- EXERCISE GOAL: Whenever a line carries the word "needed", pull it out of the entries.

::::::::

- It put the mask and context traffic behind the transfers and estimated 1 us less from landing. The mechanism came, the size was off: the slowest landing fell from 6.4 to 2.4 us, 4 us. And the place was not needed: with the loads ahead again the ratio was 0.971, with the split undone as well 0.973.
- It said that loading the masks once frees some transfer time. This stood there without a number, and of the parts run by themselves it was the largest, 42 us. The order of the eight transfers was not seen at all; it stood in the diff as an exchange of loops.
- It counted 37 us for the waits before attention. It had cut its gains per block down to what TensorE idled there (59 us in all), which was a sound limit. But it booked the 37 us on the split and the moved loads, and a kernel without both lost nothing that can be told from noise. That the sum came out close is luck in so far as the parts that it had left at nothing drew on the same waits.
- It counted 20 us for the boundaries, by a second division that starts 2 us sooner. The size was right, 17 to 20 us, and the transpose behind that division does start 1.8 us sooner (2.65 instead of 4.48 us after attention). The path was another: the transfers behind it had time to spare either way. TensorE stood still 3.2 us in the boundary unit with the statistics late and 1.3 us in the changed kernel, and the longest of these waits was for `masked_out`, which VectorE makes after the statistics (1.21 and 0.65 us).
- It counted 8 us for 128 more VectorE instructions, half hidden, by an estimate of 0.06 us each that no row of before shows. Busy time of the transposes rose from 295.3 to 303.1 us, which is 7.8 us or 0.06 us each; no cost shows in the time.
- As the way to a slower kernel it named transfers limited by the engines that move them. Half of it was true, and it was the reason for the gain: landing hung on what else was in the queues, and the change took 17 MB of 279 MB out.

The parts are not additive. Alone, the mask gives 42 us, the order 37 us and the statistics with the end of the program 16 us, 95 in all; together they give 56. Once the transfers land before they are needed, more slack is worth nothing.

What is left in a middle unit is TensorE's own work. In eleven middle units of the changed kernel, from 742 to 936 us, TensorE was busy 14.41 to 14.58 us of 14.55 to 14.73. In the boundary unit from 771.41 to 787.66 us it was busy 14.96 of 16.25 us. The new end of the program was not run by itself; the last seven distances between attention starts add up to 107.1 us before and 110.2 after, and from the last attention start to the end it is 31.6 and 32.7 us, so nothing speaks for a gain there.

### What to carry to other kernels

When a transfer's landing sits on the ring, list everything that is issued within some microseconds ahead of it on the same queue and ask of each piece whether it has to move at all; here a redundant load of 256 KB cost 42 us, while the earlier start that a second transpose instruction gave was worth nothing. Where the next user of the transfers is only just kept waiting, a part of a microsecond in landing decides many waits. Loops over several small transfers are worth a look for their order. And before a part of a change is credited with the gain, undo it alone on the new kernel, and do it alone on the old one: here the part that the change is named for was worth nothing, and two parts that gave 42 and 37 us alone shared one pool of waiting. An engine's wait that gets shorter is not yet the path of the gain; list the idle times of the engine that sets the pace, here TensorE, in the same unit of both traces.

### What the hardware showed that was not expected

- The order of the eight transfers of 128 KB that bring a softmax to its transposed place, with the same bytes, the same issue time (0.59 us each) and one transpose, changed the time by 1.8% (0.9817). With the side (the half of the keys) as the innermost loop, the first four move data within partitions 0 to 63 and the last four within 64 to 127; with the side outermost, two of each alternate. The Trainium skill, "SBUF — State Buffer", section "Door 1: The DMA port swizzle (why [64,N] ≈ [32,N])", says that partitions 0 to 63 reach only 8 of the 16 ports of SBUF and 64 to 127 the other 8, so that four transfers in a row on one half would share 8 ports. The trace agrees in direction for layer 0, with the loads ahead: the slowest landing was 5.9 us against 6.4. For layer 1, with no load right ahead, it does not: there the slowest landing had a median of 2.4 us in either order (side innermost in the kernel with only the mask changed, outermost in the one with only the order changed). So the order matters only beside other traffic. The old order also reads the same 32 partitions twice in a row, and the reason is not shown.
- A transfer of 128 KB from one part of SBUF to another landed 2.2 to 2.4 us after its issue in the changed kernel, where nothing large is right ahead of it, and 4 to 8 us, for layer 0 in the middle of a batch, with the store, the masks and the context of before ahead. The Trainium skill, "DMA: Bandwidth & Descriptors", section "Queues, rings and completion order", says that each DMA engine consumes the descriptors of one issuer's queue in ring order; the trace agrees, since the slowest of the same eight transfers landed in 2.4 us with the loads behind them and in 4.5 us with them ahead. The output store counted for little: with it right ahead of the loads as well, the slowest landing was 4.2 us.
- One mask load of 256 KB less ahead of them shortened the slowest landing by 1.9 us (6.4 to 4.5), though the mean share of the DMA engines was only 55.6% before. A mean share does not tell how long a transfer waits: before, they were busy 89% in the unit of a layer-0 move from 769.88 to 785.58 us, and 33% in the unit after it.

::::::::

- WRITTEN RESPONSE:
- It put the mask and context traffic behind the transfers and estimated 1 us less from landing. The mechanism came, the size was off: the slowest landing fell from 6.4 to 2.4 us, 4 us. And the place was not needed: with the loads ahead again the ratio was 0.971, with the split undone as well 0.973.
The parts are not additive. Alone, the mask gives 42 us, the order 37 us and the statistics with the end of the program 16 us, 95 in all; together they give 56. Once the transfers land before they are needed, more slack is worth nothing.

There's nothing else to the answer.